Antarktis. Den Wostoksee, mit seiner glatten Eisoberfläche, kann man als kleinen Huppel im roten Kreis erkennen (Qelle: Wikimedia Commons, NASA, JPL)

Andrei Kapiza, russischer Wissenschaftler der Wostok Station vermutete schon in den späten 50er Jahren einen See unter der Südpolarstation. Erst 1996 wurde seine Existenz bewiesen. Seither ist die Neugier groß. Was lebt dort unten bei -3°C und Drücken von 30 bis 40 MPascal?

In den letzten Jahren konnte man die Spannung des Wettlaufs in der Luft schmecken (wie beim Nascar Rennen): Forscher wollten mit dem Bohrgestänge in den See rein, sie wollten die ersten sein, die Proben bekommen, einen Blick hinein werfen, unbekanntes Leben entdecken. Mir ging es nicht anders.

Bis zu 3600m ins Eis hinein wurde gebohrt. Dann war Schluss. Bohrlöcher im antarktischen Eis müssen mit Kerosin und Freon gefüllt werden, damit sie nicht wieder zufrieren. Die Kontamination des Sees würde sämtliche Untersuchungen verzerren und eines der wenigen, vom Menschen völlig unbeeinflussten Ökosysteme dieser Erde, wäre hinüber. Ein internationales Abkommen stoppte Bohrer und Kerosin kurz vor dem Kontakt mit dem See.

Der Wostoksee, incl Bohrloch und Eisdecke (Quelle: Wikimedia Commons, By Nicolle Rager-Fuller/NSF)

Als 2012 russische Forscher die letzten Meter Eis dennoch durchstachen, schoss eine Fontäne aus dem Bohrloch. Der See hatte es hoch gedrückt.

Jetzt hat eine Gruppe Wissenschaftler im Online-Journal PLOS_ONE einen Artikel über Leben im Wostoksee veröffentlicht (hier).

Die Forscher analysierten Eisproben, die von der Oberfläche des Sees stammen. Seewasser gefriert an der Gletscher-See-Kontaktstelle und konserviert so Kleinstlebewesen und Mikroorganismen über viele Jahre hinweg.
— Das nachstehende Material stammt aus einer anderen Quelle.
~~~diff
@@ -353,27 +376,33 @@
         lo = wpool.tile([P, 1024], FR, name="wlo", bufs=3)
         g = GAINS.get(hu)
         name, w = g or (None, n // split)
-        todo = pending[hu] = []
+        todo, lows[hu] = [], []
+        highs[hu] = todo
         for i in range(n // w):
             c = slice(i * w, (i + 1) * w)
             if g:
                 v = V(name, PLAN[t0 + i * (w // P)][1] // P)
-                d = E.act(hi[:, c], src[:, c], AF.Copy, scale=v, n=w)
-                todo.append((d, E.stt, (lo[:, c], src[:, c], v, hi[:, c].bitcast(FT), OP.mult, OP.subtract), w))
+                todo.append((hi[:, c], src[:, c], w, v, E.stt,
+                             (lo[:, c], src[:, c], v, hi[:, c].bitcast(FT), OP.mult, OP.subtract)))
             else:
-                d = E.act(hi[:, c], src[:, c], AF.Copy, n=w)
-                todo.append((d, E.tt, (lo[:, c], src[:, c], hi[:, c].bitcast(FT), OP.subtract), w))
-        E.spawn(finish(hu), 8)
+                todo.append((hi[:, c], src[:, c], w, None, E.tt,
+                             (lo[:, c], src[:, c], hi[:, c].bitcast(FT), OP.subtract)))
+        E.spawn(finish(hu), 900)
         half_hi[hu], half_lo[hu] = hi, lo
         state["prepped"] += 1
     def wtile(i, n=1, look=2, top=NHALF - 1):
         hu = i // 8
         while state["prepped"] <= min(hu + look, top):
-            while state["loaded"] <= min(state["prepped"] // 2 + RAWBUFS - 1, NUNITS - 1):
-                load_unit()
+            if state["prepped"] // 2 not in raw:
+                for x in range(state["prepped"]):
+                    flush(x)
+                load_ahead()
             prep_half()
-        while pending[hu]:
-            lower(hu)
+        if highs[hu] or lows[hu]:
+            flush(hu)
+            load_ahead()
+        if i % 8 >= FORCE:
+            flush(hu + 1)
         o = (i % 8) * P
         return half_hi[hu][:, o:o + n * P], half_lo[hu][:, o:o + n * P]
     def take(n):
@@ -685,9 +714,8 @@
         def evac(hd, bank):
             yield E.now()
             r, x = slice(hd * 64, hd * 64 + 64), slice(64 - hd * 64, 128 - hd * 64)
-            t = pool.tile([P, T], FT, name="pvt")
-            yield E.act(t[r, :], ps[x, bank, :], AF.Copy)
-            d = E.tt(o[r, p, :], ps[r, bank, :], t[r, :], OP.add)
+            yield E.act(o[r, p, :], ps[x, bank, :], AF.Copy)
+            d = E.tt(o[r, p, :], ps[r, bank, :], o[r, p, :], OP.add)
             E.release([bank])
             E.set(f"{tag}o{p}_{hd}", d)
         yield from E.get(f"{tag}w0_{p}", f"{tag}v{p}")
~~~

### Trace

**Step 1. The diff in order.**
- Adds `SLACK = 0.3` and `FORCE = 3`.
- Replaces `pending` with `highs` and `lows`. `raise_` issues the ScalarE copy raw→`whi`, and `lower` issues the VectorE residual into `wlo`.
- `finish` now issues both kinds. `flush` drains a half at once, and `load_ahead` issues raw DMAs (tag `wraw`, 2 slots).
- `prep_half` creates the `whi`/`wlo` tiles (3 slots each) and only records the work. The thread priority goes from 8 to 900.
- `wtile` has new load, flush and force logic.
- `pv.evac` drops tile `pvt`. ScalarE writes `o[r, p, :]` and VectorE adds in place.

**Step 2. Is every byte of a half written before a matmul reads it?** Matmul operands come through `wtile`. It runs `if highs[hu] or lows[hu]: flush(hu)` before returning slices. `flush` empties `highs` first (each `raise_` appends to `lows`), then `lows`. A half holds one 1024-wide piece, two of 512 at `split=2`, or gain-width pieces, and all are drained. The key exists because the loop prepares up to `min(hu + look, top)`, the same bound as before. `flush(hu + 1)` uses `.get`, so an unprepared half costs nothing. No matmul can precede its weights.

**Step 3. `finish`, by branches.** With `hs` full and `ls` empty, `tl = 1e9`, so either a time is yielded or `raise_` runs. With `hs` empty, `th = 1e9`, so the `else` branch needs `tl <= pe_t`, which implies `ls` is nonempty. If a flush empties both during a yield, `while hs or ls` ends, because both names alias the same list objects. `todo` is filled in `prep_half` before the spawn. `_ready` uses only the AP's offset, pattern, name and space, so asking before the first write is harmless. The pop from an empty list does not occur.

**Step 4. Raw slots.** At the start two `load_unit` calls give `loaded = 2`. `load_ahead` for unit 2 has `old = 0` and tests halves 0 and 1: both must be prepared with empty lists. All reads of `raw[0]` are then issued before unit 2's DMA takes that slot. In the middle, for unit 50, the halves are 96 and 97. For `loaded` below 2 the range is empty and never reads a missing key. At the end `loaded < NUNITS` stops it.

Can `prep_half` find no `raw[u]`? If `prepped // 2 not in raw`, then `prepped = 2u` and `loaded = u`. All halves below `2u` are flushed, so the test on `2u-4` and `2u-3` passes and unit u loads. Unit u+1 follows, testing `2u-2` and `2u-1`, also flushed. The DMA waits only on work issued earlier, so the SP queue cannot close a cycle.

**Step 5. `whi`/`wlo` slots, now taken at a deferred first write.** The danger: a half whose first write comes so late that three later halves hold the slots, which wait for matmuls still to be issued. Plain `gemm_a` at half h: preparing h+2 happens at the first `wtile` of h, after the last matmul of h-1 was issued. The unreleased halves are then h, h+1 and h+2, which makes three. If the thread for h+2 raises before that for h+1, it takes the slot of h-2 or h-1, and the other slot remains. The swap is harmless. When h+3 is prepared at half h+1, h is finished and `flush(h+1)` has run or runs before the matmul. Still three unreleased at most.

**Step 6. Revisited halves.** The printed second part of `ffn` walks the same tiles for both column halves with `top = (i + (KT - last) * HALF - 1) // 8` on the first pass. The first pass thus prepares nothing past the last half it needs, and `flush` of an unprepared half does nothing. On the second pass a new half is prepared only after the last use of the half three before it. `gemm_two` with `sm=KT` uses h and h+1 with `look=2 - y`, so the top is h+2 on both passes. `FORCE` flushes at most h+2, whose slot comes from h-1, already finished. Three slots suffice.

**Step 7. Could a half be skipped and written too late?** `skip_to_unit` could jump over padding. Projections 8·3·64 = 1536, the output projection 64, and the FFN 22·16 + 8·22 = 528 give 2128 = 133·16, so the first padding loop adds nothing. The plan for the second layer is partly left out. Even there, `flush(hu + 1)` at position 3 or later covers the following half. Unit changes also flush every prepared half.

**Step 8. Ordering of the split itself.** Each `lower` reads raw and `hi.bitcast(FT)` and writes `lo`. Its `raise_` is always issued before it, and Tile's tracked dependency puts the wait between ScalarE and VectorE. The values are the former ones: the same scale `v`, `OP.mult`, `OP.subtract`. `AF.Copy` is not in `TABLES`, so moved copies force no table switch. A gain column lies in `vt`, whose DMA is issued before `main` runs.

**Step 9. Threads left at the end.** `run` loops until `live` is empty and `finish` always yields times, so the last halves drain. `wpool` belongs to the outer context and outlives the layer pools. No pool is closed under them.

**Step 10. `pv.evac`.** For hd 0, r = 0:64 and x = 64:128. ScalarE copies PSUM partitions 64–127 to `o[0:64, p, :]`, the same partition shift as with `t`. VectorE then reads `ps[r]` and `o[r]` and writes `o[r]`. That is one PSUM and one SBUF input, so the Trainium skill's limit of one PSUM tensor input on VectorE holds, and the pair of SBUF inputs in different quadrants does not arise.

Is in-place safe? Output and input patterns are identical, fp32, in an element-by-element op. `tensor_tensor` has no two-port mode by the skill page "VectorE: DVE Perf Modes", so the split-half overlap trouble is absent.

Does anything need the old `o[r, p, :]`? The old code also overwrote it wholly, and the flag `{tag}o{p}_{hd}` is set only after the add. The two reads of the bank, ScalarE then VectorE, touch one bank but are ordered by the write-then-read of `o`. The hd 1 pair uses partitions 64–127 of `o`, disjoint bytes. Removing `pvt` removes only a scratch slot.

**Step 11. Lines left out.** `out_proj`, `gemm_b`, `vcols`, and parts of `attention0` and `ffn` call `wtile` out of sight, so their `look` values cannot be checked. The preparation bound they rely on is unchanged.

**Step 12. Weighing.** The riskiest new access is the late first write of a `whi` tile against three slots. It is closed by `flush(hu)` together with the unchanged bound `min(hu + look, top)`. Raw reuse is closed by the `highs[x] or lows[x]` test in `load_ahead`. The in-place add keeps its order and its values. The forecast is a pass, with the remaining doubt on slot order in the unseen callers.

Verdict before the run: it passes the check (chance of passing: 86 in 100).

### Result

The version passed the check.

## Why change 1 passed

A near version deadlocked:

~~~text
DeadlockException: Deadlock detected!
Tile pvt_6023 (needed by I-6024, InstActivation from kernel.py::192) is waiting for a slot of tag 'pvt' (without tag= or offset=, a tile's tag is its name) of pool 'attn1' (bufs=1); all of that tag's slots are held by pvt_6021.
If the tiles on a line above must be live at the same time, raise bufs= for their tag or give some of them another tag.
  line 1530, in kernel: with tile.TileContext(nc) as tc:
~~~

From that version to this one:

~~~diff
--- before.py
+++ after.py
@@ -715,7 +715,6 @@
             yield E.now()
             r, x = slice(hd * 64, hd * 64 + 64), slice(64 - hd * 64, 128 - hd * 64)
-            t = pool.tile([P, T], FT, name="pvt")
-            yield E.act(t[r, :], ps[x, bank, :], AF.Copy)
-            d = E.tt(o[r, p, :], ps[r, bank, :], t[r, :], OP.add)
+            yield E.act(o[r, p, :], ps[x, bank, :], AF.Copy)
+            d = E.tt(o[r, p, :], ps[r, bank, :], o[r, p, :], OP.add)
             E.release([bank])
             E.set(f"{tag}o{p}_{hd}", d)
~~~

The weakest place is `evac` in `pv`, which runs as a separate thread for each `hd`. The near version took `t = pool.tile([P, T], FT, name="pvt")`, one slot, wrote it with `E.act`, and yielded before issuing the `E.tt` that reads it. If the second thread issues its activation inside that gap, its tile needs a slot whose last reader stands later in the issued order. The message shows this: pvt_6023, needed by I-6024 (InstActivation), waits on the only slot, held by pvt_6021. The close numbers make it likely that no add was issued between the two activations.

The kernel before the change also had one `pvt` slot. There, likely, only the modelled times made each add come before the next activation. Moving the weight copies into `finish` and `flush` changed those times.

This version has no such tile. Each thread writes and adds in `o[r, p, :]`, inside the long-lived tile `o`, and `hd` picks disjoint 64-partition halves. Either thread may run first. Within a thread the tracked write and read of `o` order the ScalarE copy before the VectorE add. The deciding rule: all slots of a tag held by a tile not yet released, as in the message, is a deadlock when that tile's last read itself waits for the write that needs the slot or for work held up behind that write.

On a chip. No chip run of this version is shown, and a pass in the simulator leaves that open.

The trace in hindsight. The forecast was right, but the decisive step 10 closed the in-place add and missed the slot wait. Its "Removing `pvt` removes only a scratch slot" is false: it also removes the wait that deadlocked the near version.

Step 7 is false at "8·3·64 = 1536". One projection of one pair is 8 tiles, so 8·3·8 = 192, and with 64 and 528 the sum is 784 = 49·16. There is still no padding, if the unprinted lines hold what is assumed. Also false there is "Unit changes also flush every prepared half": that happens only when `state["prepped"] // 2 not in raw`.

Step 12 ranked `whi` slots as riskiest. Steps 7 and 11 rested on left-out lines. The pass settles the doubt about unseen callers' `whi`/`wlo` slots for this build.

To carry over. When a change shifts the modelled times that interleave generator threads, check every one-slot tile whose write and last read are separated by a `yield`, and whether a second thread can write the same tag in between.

Die Wissenschaftler sequenzierten DNA und RNA aus den Eisproben. Ersteres kann aufdecken was sich im Wostoksee aufhält, bzw. aufgehalten hat und dann festgefroren ist. Analysen der RNA geben Auskunft über Stoffwechselprozesse dieser Lebewesen.

Der überwiegende Teil des Lebens im Eis des Wostoksees besteht aus Bakterien. Doch der Blick ins feine Detail lässt auf höheres Leben hoffen: Viele der gefundenen Bakterien sind bekannte Symbionten oder „Mitbewohner“ höherer Lebewesen, z.B. von Fischen, Muscheln und Würmern. Die Puzzleteilchen der Sequenzanalyse deuten auf ein komplexes Nahrungsnetz hin, das sich über Millionen von Jahren in aller Abgeschiedenheit entwickeln konnte. Aber ob es tatsählich Fische unter der 4 Kilometer dicken Eisdecke gibt, wie sie aussehen könnten und wovon sie sich ernähren, ist noch nicht geklärt.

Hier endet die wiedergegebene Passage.